Work item:
Search the records below for the word "LDWEIGHTS". Copy each line where it occurs.
::: Extracted information :::
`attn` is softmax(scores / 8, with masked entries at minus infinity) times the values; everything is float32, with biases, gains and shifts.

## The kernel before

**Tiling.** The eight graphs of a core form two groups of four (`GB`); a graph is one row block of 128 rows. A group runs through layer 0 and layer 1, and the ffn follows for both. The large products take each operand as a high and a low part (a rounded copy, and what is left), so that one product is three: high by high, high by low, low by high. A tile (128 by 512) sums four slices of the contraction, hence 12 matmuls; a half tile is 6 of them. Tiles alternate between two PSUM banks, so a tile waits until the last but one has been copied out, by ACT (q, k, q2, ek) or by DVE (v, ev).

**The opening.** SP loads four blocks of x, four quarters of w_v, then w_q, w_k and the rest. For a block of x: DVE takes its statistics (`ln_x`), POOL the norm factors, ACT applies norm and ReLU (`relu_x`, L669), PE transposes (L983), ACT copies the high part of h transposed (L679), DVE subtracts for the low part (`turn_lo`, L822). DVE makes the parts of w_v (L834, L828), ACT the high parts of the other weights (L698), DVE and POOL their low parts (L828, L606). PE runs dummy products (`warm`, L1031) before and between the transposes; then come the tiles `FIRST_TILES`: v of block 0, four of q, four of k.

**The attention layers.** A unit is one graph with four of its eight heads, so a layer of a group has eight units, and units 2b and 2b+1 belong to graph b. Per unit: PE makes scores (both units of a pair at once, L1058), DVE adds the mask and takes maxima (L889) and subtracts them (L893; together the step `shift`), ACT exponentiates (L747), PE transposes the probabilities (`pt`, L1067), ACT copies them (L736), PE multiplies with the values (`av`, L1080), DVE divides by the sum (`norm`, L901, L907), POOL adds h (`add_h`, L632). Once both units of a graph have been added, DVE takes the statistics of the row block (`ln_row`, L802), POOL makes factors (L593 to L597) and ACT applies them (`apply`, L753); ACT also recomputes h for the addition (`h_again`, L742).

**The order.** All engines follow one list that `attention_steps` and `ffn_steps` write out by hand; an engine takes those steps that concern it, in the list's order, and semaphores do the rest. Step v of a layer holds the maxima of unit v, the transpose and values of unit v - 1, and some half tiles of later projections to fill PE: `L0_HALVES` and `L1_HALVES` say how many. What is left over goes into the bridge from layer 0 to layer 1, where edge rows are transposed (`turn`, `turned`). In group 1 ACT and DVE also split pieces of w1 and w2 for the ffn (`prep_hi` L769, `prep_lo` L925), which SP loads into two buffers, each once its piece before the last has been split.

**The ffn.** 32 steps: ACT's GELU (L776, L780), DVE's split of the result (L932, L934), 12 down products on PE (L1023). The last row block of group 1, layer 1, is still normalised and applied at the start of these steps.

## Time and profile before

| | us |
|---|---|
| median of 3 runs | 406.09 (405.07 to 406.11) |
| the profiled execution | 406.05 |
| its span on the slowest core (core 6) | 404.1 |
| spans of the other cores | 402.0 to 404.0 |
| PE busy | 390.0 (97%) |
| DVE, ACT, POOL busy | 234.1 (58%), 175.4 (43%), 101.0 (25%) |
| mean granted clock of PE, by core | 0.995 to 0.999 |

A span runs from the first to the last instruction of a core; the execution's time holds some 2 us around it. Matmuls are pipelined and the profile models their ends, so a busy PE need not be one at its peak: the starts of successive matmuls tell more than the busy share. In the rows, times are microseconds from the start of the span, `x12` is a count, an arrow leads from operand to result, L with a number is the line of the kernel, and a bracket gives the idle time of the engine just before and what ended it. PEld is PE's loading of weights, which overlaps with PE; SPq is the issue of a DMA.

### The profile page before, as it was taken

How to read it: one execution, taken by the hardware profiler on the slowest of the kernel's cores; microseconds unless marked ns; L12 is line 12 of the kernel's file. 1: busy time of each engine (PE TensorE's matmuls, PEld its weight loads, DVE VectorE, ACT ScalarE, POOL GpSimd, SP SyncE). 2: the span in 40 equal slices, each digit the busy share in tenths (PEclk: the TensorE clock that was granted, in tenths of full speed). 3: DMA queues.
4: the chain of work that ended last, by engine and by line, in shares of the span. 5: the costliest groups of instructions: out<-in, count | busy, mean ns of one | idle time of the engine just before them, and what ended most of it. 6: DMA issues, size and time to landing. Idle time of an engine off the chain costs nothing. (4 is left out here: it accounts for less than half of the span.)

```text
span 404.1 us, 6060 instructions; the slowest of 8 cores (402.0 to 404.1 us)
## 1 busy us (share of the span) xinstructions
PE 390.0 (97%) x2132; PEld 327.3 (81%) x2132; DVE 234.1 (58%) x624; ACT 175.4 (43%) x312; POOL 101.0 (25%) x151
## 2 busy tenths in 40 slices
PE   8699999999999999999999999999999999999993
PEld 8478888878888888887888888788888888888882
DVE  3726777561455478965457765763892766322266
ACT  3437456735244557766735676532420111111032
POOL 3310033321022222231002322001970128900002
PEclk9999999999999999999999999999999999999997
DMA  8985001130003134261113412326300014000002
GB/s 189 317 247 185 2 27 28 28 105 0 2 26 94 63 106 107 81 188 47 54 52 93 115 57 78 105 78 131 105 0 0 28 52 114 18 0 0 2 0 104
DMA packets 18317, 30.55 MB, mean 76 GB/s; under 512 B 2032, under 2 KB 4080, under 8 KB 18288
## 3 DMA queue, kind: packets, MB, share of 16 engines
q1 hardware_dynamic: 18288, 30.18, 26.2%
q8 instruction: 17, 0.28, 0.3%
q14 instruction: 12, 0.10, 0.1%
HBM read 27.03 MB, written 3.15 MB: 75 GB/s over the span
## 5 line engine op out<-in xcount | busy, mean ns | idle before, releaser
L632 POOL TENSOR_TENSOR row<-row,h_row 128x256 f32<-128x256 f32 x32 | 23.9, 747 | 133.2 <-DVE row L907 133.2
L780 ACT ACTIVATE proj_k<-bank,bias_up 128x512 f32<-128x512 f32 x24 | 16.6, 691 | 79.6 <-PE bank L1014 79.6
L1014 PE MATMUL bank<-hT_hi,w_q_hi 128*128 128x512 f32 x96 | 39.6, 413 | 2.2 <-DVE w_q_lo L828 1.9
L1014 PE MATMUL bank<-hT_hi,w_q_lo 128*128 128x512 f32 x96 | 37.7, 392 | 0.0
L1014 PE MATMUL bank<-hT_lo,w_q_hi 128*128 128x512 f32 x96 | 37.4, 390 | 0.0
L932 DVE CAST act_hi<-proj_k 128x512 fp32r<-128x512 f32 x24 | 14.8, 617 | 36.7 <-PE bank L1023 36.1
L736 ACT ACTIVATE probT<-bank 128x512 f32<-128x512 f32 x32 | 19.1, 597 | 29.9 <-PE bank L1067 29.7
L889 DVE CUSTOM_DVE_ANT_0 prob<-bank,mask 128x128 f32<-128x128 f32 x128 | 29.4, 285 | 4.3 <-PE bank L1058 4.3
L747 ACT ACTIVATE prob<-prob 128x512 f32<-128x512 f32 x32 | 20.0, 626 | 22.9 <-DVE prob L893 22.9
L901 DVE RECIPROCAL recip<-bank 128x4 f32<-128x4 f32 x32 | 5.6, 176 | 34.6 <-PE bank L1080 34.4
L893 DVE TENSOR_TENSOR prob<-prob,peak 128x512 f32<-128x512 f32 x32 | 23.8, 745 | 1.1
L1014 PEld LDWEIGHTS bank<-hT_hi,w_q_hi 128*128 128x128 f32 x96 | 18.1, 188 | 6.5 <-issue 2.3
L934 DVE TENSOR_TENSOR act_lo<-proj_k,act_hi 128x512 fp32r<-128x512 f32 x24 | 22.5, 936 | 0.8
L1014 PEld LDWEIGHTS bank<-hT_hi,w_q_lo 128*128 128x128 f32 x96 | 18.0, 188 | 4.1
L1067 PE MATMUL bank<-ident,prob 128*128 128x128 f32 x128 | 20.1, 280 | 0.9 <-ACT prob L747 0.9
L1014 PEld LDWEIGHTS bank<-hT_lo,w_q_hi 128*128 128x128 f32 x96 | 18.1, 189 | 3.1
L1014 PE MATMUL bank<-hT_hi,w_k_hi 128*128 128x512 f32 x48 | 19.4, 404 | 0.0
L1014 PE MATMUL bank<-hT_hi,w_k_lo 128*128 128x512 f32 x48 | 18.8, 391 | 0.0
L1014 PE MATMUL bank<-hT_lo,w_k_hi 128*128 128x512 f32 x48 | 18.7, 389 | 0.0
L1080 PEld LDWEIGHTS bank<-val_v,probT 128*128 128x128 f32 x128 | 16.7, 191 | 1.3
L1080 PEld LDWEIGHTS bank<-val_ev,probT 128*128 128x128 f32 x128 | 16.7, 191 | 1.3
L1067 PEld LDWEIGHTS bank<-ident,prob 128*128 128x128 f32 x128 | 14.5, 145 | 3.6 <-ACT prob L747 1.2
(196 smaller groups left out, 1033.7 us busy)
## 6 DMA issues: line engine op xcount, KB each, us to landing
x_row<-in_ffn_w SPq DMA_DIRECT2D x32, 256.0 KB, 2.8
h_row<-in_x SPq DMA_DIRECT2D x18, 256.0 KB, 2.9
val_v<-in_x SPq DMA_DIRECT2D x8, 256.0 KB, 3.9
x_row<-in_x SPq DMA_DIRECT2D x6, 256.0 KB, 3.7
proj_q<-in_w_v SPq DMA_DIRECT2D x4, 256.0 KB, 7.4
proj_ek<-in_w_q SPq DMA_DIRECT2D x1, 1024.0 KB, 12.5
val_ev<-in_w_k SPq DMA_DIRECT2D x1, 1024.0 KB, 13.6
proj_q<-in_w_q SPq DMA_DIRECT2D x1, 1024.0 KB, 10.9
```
:::
::: Extracted information :::
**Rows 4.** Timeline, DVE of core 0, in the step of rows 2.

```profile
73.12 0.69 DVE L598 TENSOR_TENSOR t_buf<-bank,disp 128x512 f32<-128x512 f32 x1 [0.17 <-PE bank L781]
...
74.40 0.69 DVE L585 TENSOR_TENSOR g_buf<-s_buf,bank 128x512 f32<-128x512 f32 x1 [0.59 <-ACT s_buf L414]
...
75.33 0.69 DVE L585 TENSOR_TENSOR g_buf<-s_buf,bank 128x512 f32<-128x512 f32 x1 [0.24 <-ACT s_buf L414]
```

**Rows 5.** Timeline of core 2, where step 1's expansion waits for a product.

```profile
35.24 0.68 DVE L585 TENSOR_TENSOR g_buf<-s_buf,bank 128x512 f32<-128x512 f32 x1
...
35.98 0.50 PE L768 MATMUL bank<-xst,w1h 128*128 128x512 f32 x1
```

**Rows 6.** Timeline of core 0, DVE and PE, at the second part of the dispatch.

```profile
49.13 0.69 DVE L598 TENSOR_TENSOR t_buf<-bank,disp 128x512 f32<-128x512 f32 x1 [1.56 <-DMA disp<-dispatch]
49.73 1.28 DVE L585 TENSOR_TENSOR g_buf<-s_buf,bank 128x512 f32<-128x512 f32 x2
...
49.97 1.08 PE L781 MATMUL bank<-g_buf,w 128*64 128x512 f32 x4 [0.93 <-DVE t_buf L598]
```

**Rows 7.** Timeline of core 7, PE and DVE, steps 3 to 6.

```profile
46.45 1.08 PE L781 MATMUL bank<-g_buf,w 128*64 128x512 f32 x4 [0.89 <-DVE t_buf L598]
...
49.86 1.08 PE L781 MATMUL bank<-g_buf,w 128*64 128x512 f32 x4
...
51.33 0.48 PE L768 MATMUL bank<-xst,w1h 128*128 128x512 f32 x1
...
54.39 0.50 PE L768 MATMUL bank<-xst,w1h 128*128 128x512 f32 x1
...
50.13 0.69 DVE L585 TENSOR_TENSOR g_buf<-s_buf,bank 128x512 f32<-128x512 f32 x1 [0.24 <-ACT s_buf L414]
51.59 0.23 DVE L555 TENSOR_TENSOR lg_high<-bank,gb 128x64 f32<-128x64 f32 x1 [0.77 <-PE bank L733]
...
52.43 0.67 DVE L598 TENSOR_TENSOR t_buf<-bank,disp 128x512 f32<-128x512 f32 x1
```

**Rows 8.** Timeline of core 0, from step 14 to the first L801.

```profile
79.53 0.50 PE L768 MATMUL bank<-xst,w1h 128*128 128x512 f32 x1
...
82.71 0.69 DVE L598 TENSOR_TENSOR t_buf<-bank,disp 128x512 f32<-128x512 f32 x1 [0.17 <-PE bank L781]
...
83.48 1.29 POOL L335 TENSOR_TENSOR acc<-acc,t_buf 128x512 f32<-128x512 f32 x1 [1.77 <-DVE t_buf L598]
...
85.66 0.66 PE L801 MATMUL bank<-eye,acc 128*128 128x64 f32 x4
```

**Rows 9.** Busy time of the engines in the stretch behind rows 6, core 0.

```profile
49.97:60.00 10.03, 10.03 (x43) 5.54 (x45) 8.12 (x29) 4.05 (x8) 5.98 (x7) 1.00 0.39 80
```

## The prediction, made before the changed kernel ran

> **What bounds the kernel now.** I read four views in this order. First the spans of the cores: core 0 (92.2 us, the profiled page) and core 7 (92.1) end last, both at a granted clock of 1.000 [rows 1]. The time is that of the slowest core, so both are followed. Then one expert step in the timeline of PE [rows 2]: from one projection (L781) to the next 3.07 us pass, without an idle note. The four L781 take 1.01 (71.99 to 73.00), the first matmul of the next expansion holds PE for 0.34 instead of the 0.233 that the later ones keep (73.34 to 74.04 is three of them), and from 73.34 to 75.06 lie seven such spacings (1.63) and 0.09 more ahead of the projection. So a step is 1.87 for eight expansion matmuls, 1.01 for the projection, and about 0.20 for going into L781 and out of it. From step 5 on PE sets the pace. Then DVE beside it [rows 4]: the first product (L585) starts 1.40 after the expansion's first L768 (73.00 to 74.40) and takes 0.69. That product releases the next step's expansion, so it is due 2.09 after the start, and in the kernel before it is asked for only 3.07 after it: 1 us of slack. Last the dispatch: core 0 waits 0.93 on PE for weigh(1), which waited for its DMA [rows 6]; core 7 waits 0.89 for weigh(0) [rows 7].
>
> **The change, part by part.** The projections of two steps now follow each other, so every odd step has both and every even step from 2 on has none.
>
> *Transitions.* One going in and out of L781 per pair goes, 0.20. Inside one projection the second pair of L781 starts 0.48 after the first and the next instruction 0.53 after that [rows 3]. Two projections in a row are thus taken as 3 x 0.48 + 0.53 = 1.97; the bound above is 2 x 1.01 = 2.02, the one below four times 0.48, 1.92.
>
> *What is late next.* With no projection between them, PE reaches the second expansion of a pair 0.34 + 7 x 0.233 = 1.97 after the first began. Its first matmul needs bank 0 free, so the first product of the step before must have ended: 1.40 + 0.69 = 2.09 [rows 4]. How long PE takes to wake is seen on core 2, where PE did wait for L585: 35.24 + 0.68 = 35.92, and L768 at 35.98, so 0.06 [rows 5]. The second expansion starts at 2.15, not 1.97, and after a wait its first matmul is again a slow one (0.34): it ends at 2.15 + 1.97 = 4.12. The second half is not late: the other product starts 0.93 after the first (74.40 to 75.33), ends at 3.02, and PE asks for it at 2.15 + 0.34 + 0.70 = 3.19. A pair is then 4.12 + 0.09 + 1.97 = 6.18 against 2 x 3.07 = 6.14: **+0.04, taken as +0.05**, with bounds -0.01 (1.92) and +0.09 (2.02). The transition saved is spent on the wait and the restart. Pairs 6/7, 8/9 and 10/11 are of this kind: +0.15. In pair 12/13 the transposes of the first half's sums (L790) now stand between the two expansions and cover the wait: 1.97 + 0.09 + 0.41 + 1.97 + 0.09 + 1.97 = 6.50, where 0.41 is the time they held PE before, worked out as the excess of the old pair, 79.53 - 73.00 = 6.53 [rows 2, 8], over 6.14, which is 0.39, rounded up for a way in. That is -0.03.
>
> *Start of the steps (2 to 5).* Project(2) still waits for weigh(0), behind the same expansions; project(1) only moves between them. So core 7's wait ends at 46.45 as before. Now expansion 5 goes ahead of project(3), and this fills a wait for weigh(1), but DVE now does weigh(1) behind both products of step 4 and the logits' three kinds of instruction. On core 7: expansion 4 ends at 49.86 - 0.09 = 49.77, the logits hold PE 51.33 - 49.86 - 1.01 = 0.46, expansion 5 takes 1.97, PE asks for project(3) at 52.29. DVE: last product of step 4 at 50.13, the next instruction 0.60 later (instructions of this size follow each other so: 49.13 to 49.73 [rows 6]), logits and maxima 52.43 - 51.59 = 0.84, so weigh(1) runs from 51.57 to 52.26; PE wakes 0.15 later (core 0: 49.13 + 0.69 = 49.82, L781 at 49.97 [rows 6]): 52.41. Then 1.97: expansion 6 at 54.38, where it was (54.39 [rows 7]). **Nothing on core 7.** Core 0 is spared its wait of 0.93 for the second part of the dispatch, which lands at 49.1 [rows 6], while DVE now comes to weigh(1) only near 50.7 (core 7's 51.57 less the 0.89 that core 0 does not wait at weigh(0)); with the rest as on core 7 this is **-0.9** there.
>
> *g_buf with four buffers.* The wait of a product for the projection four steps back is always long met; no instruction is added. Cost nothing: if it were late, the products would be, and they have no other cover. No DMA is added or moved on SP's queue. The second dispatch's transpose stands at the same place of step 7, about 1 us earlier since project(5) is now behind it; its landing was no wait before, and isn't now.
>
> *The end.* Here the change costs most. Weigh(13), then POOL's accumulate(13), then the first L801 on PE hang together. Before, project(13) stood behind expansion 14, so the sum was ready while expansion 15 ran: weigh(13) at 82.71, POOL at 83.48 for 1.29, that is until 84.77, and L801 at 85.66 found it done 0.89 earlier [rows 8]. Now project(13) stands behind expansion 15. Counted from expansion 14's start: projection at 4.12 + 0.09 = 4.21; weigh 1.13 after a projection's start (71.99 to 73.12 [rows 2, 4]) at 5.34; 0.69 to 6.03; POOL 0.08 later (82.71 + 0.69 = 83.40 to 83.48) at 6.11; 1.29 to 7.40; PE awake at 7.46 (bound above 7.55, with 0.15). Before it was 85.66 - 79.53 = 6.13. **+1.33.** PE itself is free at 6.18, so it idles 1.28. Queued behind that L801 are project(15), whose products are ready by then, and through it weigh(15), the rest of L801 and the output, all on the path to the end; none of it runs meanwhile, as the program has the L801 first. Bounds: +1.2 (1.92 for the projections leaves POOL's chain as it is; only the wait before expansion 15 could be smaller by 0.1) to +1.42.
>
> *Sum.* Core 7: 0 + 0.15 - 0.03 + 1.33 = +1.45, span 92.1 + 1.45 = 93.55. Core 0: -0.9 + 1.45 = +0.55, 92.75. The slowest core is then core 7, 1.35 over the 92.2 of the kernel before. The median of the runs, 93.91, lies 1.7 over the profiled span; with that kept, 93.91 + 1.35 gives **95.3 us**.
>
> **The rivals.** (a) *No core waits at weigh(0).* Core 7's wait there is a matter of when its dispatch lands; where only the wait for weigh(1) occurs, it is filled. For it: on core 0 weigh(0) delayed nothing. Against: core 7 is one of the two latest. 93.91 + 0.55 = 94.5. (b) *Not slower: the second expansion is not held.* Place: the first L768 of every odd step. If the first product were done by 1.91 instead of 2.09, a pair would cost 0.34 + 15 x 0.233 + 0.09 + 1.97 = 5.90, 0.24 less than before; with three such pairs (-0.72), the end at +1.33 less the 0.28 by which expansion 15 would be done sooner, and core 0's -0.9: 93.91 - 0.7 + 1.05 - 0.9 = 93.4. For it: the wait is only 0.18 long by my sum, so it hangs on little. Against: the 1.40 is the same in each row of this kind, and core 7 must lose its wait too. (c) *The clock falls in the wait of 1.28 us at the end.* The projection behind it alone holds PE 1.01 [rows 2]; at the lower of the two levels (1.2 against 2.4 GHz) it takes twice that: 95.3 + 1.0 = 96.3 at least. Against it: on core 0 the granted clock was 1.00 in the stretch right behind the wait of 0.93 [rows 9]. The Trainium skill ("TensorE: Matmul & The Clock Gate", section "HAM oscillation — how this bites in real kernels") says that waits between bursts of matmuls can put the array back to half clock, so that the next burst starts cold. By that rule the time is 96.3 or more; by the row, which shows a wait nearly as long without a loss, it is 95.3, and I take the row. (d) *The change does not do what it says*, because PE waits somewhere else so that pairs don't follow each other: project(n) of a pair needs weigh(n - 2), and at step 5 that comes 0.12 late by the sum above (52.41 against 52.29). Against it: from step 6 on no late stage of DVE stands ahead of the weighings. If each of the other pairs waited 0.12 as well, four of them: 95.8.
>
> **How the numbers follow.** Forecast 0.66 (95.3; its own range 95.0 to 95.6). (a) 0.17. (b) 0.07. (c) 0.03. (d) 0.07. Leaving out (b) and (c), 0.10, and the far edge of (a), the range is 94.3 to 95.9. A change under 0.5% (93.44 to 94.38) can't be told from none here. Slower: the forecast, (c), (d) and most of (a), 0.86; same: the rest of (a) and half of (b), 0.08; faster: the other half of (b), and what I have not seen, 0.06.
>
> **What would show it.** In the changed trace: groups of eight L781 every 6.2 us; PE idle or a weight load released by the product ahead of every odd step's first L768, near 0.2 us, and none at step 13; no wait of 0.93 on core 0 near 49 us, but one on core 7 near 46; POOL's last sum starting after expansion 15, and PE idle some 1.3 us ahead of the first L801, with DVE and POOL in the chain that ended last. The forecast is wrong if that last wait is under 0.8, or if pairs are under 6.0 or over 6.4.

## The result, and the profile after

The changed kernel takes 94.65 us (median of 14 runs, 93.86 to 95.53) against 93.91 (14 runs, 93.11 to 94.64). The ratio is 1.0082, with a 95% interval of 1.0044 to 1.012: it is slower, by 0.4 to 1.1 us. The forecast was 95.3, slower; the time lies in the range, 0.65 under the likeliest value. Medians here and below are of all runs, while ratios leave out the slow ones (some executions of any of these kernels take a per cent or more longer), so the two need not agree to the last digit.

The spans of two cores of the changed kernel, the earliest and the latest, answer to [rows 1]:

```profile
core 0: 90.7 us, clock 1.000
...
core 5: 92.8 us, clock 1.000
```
:::
Response below:
L1014 PEld LDWEIGHTS bank<-hT_hi,w_q_hi 128*128 128x128 f32 x96 | 18.1, 188 | 6.5 <-issue 2.3
L1014 PEld LDWEIGHTS bank<-hT_hi,w_q_lo 128*128 128x128 f32 x96 | 18.0, 188 | 4.1
L1014 PEld LDWEIGHTS bank<-hT_lo,w_q_hi 128*128 128x128 f32 x96 | 18.1, 189 | 3.1
L1080 PEld LDWEIGHTS bank<-val_v,probT 128*128 128x128 f32 x128 | 16.7, 191 | 1.3
L1080 PEld LDWEIGHTS bank<-val_ev,probT 128*128 128x128 f32 x128 | 16.7, 191 | 1.3
L1067 PEld LDWEIGHTS bank<-ident,prob 128*128 128x128 f32 x128 | 14.5, 145 | 3.6 <-ACT prob L747 1.2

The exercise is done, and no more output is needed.